**Aim of the task:** Among the entries below, find every line that contains the string "nothing", then copy it.

*** Available data ***

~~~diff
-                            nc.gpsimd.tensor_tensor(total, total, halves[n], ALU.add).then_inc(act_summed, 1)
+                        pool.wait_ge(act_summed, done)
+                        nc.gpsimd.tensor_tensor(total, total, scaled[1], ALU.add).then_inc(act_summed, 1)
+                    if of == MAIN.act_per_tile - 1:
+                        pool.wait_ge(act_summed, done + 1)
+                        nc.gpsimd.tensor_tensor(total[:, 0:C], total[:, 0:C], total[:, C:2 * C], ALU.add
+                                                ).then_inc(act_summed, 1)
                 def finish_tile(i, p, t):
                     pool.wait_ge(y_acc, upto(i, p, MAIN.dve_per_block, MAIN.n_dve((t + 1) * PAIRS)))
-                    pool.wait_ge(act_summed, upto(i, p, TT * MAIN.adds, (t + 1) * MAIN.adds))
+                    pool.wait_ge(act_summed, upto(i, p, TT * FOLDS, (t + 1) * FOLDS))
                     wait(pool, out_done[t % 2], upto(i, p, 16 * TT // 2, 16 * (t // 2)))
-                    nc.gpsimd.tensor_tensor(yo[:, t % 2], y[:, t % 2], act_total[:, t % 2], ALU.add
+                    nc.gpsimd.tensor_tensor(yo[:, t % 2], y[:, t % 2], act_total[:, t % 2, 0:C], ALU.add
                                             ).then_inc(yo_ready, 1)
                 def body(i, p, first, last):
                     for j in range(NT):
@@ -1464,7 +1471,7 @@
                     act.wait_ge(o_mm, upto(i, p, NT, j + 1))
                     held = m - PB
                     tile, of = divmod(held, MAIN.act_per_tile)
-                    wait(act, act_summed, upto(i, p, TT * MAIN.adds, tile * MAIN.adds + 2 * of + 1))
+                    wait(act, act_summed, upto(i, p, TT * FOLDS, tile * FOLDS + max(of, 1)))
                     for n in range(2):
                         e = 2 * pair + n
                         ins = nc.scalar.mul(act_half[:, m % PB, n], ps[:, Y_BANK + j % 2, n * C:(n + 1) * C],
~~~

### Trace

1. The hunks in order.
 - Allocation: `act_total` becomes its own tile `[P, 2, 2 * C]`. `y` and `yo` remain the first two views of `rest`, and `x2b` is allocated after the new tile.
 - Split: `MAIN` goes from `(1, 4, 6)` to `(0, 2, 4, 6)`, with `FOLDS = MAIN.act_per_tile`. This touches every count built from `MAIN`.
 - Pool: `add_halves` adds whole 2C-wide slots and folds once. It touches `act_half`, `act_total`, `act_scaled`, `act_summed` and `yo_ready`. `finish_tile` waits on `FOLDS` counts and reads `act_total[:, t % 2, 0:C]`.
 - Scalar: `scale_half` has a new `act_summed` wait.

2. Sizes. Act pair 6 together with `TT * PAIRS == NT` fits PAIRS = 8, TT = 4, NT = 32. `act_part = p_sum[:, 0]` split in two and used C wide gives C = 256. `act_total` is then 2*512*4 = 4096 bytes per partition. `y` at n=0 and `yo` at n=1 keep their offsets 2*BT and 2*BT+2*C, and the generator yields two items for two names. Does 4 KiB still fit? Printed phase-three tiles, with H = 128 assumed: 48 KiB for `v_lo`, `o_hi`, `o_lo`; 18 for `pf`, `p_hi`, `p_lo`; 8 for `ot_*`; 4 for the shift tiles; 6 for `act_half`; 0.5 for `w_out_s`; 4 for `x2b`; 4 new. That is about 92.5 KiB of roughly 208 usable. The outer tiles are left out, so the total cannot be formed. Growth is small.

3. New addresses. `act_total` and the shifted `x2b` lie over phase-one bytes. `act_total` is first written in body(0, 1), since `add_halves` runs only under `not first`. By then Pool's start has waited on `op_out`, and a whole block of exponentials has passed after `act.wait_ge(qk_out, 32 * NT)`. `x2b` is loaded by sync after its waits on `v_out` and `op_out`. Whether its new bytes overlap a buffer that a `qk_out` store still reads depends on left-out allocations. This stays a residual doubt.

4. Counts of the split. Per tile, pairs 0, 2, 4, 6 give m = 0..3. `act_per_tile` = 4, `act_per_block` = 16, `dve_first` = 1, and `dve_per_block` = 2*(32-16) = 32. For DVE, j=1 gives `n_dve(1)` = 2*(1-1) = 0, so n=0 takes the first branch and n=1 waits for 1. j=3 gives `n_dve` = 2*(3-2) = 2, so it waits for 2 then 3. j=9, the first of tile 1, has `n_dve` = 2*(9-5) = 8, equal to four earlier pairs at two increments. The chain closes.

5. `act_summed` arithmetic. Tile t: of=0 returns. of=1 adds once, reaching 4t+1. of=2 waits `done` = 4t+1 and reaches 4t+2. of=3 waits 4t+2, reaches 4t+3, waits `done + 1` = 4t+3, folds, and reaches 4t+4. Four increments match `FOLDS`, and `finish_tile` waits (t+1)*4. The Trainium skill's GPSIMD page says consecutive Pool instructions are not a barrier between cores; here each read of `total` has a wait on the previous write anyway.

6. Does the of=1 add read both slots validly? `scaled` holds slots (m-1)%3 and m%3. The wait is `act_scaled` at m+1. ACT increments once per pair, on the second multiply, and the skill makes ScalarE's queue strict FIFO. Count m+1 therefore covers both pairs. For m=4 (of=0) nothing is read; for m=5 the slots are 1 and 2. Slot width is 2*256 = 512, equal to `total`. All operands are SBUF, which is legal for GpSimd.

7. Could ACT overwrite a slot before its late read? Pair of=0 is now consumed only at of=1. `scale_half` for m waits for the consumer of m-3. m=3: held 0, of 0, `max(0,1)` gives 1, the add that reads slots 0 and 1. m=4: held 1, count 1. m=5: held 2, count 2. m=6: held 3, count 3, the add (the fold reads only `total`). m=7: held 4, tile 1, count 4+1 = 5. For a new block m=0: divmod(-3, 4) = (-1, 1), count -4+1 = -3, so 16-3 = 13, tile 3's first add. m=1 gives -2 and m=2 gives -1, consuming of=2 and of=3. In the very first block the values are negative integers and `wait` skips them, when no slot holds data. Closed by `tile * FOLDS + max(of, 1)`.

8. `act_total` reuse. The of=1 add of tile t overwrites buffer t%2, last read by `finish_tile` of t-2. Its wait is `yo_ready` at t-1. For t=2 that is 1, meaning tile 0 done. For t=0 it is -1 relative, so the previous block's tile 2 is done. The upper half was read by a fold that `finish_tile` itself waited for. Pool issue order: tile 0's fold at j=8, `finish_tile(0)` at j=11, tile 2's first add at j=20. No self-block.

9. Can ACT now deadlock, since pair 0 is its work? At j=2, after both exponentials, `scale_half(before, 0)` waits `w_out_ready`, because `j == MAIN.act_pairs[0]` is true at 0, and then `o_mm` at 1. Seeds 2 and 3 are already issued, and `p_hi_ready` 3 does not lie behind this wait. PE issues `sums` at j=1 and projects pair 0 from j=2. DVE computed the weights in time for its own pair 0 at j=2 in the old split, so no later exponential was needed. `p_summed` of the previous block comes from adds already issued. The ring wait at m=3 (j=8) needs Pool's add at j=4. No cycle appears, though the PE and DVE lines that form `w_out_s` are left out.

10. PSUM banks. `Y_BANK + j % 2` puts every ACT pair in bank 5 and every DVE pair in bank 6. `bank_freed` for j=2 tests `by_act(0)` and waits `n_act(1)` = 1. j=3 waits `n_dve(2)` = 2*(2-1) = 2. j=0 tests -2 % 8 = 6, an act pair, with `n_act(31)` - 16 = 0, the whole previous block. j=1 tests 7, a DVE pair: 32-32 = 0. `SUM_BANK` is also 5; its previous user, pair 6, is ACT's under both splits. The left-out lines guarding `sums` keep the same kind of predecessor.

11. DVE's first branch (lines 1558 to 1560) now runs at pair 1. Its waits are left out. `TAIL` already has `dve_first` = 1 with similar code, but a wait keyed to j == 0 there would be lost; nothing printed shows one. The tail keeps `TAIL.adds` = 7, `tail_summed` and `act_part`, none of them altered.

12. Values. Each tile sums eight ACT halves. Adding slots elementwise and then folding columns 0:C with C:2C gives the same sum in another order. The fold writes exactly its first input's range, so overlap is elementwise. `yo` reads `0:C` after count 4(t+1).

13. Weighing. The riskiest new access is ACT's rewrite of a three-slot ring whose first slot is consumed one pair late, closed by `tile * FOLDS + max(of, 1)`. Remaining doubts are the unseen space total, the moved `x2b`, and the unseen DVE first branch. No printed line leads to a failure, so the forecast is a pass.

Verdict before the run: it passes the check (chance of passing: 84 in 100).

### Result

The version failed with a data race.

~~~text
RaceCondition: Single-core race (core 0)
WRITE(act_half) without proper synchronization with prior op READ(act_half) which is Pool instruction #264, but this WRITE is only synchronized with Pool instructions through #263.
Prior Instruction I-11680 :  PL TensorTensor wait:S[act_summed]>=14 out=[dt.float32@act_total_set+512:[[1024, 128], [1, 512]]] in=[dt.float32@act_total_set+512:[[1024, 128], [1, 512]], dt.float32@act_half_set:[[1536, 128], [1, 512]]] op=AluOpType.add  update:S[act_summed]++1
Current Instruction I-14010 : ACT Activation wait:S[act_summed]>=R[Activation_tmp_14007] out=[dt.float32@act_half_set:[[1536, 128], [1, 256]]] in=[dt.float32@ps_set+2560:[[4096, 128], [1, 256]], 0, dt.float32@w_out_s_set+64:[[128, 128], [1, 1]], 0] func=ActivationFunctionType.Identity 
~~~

*** End of Available data ***

**Task solution:**
6. Does the of=1 add read both slots validly? `scaled` holds slots (m-1)%3 and m%3. The wait is `act_scaled` at m+1. ACT increments once per pair, on the second multiply, and the skill makes ScalarE's queue strict FIFO. Count m+1 therefore covers both pairs. For m=4 (of=0) nothing is read; for m=5 the slots are 1 and 2. Slot width is 2*256 = 512, equal to `total`. All operands are SBUF, which is legal for GpSimd.
11. DVE's first branch (lines 1558 to 1560) now runs at pair 1. Its waits are left out. `TAIL` already has `dve_first` = 1 with similar code, but a wait keyed to j == 0 there would be lost; nothing printed shows one. The tail keeps `TAIL.adds` = 7, `tail_summed` and `act_part`, none of them altered.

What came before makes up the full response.